Point to Christ Relay


Time

15-25 minutes

Description

This is game that helps participants understand how difficult it can be sometimes to keep our lives pointed toward Christ.

 

Materials

  • Blindfolds (one for each team)
  • Prizes for “enemies or demons.”
  • Prizes for the winning team (optional)
  • Flipchart and markers

 

Preparation

·      Find a wide-open space in which to run the race.  Make sure that there are no obstacles that the runners might stumble over.

·      Select a point in the room or outside that can represent “Christ.”

·      Select starting points around the room or outside that are equidistant from the “Christ” point.

·      Mark off the starting points and three to four relay points of equal distance.  In other words, you want to divide each path to “Christ” into three to four segments.

·      Post the debrief questions on a flipchart, but keep it concealed until the activity is over.  (See the end of this lesson for questions.)

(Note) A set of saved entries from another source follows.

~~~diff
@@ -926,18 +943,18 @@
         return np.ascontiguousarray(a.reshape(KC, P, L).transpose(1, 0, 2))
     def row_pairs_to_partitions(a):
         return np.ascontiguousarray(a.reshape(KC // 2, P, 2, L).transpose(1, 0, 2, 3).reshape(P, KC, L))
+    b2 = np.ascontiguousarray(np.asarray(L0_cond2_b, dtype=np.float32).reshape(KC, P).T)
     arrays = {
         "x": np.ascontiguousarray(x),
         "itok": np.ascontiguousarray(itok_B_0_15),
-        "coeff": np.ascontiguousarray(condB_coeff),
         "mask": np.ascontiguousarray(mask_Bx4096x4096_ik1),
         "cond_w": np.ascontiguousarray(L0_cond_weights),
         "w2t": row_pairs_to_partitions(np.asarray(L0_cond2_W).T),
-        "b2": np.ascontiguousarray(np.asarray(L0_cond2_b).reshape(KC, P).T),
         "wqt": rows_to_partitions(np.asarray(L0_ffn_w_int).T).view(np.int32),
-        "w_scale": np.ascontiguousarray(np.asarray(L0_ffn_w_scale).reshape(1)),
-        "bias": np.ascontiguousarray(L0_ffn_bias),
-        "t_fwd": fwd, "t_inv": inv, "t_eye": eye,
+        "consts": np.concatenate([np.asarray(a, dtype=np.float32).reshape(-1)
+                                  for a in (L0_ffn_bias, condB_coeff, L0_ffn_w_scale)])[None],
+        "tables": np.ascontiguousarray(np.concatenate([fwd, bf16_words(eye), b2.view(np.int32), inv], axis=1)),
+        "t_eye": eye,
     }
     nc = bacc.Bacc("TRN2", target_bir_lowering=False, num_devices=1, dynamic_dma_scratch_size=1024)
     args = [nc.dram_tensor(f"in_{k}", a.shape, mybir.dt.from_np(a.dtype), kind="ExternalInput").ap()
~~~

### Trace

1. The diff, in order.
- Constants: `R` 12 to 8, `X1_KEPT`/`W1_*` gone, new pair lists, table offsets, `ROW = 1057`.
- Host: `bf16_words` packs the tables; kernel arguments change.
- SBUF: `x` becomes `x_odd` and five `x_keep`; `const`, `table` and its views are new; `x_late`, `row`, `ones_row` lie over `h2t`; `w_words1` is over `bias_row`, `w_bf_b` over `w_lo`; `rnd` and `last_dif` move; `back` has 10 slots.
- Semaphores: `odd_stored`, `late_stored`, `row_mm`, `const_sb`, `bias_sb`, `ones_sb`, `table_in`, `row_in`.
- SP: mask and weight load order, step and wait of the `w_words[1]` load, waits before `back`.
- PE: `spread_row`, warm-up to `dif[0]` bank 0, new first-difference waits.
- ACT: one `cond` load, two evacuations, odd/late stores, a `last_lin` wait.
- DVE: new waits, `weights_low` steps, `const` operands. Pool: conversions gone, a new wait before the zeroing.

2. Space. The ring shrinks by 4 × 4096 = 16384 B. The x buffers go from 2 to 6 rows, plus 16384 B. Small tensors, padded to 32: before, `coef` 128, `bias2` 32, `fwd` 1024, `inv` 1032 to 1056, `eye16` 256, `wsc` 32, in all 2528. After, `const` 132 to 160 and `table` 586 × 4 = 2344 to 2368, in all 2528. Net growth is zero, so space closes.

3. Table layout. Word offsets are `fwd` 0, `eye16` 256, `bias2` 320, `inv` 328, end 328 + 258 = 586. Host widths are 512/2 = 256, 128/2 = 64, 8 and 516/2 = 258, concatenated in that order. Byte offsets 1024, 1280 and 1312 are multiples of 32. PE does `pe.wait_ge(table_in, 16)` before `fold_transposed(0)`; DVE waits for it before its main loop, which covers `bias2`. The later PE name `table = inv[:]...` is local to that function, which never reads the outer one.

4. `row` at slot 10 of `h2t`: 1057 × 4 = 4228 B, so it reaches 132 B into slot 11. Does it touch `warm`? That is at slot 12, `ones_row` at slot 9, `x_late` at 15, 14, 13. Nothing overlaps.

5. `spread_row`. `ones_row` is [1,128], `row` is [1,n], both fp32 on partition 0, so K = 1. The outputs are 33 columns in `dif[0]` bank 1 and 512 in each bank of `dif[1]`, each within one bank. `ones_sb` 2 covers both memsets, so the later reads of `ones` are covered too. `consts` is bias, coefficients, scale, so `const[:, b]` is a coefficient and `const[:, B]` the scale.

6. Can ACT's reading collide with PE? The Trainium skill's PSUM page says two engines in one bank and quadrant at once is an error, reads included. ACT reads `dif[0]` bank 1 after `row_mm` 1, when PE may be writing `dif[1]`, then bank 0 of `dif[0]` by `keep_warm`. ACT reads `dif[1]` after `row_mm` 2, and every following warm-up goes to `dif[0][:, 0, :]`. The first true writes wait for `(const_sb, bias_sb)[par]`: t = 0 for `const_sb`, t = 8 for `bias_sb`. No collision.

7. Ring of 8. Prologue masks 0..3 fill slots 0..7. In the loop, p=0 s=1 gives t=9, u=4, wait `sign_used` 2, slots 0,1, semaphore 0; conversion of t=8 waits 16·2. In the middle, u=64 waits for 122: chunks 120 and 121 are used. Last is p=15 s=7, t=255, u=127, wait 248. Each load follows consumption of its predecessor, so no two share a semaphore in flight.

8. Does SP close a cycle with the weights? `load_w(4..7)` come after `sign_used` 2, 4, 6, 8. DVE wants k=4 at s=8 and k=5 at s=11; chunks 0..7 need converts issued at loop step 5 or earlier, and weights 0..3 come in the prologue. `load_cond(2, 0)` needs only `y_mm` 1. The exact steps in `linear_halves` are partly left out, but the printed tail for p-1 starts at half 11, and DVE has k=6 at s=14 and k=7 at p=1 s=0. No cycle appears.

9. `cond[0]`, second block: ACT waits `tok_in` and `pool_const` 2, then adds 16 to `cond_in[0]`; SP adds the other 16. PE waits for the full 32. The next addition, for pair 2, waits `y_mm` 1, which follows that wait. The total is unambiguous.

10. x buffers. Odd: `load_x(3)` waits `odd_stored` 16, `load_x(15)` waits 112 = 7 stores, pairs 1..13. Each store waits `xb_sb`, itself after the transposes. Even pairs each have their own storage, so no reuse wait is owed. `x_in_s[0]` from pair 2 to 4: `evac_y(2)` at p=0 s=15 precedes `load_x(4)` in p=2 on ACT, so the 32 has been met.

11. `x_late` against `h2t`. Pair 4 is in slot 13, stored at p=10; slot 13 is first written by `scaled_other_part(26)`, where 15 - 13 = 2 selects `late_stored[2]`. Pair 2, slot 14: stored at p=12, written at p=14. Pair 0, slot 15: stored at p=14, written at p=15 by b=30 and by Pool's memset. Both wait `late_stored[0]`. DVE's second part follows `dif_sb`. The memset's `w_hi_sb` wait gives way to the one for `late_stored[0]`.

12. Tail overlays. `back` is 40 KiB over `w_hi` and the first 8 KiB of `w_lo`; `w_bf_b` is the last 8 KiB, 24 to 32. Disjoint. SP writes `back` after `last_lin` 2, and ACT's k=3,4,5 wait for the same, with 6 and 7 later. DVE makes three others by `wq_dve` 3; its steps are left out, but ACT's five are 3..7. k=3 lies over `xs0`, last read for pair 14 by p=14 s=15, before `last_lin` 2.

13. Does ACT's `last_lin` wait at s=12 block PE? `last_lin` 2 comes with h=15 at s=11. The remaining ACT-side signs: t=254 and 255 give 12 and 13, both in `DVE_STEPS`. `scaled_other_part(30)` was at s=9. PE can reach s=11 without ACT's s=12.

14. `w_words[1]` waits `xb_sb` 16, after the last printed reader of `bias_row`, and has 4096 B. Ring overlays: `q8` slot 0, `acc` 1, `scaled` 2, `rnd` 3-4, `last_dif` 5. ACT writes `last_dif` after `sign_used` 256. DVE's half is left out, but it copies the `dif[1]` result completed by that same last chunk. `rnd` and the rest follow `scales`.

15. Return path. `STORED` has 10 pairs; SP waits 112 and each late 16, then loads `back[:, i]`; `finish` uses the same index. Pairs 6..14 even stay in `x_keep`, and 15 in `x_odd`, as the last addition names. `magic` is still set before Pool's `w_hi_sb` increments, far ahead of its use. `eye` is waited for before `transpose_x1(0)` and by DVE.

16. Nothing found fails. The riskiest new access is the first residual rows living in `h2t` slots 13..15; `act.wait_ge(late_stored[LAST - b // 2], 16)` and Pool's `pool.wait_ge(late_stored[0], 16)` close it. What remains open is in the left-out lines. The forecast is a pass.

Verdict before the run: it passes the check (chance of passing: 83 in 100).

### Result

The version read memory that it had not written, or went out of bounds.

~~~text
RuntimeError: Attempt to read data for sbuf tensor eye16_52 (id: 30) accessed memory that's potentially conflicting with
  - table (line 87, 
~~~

·      Practice the script.

 

Procedure

Use the following script (or modify to suit your needs):

·      “We’re going to run a race today, but it’s going to be a different kind of race.”

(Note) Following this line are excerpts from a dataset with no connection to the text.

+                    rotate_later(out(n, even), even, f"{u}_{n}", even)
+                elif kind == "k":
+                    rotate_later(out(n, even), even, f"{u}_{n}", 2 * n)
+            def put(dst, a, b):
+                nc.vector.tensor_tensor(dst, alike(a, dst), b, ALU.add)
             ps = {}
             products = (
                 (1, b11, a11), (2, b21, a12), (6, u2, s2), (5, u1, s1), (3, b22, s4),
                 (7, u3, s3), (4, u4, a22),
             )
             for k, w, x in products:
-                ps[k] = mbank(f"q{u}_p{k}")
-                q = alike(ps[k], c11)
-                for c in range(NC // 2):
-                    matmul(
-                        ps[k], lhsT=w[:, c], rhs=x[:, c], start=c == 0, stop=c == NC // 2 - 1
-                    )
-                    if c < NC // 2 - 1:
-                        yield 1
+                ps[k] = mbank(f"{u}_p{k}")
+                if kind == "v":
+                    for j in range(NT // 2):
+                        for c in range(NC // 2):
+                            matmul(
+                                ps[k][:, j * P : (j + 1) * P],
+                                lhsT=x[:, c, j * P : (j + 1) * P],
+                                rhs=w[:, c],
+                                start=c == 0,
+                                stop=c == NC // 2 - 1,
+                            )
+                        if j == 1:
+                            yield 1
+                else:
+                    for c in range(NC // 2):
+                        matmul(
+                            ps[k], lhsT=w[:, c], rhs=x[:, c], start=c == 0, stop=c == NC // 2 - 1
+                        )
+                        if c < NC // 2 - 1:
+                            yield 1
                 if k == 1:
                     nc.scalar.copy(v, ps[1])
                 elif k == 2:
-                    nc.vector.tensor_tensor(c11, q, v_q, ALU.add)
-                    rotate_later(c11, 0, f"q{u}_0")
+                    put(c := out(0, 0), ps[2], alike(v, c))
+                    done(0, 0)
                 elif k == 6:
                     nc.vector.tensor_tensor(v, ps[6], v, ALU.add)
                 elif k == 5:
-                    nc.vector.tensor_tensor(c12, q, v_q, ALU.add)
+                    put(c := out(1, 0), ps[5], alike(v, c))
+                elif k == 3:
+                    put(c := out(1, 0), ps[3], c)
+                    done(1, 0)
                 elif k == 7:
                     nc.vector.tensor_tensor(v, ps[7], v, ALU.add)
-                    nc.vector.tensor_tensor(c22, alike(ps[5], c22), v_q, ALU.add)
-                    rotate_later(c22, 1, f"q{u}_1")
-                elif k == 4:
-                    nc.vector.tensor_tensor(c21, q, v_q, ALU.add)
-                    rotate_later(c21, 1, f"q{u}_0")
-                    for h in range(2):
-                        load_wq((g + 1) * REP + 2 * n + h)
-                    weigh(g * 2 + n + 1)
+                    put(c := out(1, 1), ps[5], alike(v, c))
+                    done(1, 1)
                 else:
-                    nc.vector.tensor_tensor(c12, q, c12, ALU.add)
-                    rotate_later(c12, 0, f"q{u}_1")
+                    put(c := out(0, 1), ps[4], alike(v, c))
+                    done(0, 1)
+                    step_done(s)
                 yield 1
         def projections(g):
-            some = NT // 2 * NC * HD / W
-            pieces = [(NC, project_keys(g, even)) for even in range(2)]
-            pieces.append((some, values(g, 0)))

·      “This race will be a relay race, which may or may not be familiar to you.”

·      “But in this race, you will be blindfolded!”

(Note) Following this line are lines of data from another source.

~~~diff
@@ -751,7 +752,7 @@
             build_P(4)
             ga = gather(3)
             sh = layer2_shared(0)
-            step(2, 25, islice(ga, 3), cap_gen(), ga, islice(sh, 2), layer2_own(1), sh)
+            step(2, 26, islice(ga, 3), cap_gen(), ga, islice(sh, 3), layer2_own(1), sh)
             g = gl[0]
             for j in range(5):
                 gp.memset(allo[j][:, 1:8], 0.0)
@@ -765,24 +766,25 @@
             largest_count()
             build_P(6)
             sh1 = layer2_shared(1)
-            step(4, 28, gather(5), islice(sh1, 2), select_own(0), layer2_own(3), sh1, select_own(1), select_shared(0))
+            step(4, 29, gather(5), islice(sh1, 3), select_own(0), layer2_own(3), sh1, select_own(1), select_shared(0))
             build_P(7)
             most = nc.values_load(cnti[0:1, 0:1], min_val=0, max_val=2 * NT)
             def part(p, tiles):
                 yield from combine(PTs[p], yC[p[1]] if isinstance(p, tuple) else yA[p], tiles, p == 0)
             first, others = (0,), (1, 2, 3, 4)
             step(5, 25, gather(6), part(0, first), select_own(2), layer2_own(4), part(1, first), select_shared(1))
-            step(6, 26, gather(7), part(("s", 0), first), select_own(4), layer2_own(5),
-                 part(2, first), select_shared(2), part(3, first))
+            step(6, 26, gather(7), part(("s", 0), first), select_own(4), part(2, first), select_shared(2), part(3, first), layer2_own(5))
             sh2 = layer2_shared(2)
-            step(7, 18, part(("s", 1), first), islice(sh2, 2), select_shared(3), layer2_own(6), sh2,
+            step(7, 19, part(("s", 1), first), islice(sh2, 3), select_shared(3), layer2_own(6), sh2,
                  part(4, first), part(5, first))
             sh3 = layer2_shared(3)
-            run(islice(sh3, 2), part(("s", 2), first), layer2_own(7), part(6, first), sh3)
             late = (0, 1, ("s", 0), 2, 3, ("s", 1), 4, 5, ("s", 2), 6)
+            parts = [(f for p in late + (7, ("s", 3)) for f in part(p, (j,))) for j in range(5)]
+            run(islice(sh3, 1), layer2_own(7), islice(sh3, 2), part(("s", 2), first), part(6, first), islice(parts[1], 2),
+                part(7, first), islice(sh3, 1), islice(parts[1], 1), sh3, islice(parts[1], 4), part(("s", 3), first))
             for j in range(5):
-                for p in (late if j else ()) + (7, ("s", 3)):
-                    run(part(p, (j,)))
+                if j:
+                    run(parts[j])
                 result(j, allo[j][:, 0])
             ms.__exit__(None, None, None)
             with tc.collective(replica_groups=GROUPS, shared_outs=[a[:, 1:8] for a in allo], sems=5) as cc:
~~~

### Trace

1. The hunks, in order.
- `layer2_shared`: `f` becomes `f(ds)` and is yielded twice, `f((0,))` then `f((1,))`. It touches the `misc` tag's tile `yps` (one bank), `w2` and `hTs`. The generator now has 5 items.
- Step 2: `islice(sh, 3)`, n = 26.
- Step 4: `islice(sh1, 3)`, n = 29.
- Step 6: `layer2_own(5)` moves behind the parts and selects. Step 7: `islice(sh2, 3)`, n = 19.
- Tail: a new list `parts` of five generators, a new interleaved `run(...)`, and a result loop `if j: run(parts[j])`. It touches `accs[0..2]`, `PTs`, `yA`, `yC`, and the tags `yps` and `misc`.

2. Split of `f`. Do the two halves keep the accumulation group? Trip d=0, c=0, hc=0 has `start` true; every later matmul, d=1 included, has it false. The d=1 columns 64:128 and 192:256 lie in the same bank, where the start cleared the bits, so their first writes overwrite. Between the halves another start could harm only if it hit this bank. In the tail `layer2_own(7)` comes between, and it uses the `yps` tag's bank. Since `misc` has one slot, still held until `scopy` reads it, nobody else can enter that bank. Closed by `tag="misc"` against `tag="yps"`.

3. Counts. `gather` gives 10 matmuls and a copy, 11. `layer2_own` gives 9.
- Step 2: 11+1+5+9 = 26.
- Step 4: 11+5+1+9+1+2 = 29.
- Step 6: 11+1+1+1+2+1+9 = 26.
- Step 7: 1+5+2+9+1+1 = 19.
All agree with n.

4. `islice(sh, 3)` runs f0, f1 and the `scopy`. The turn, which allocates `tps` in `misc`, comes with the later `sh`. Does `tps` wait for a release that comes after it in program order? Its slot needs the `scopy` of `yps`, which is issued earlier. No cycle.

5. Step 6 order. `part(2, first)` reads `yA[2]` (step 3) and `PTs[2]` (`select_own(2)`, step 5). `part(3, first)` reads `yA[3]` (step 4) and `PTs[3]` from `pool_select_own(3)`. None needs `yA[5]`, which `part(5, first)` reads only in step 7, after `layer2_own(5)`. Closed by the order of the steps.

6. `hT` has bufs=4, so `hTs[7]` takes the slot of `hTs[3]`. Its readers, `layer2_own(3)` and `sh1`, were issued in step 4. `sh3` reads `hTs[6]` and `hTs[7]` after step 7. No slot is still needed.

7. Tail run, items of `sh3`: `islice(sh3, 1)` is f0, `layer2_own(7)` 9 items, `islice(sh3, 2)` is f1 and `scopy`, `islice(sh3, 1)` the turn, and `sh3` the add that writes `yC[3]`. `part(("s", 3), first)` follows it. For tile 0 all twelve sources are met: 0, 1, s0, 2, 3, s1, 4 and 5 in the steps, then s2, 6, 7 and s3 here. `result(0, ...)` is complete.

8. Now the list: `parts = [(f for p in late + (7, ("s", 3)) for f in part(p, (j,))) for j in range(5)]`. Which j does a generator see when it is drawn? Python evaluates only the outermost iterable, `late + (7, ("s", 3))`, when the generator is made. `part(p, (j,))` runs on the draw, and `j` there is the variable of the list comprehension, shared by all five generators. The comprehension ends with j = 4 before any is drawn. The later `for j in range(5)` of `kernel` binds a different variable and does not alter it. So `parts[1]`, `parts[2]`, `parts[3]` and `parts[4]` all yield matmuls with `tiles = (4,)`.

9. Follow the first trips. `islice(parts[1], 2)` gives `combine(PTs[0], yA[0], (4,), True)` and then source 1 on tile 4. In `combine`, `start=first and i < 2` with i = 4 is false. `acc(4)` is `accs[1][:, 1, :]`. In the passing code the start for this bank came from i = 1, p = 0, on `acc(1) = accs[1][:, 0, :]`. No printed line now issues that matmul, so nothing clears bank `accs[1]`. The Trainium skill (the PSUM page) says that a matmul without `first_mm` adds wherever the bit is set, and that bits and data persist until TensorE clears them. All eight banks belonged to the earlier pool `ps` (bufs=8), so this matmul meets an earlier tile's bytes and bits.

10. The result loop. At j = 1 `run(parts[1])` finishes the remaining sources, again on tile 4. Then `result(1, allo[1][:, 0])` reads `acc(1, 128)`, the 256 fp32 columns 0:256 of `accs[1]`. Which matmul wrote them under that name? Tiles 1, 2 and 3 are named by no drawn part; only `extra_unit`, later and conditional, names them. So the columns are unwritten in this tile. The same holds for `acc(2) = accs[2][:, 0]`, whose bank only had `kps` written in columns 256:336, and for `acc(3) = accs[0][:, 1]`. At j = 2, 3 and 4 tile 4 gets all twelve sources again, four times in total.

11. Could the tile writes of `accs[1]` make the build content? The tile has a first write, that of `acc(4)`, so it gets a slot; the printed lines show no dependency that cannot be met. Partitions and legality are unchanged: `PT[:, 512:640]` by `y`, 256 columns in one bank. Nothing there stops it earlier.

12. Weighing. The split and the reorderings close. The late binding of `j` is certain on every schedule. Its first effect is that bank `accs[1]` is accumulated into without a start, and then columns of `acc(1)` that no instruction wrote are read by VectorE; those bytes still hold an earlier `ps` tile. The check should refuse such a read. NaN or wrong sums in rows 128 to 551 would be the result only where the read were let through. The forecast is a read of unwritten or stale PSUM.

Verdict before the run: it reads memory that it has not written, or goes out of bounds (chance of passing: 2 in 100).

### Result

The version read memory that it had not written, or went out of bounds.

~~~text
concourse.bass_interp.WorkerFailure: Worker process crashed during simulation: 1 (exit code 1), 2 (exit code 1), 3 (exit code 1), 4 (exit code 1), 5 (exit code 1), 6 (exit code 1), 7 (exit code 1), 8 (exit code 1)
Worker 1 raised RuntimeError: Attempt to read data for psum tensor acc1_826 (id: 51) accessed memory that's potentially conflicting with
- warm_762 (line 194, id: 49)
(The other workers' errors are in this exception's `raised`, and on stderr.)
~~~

·      “AND…each racer will have an enemy who tries to keep you from finishing your race!”

·      “Interested?”

·      “Okay, I’m going to divide you into teams.”  (Divide group into teams of 5-6.  Each team needs to be equally sized.  Extras can serve as additional “enemies/demons.”) 

·      “Now I need a volunteer from each team to be the ‘enemies or demons.’” 

·      “Your job will be to try to prevent the runners on the other teams from reaching their goal, and if you help your team win because you confused the other teams, your team will get a prize (optional).”

·      “So, here’s how this race works.”

·      “Each team will start from their starting point.”  (Indicate starting points for each team.)

·      “One team member will line up on each of your team’s relay points (including the starting point).”  (Indicate relay points for each team, and have the team members take their positions.)

·      When it’s your turn to race, you will have to put on a blindfold.”  (Indicate blindfold and how to put it on.)

·      “If your blindfold is not on correctly, your team can be disqualified, so make sure you get it on so that you can’t see.”

·      “The first racer will put on his blindfold and run to the first relay point.”

·      “Once there, he will take off the blindfold and give it to the next runner, who will then put on the blindfold before starting to run.”

·      “The first team to reach this point, which we are calling ‘Christ,’ wins!”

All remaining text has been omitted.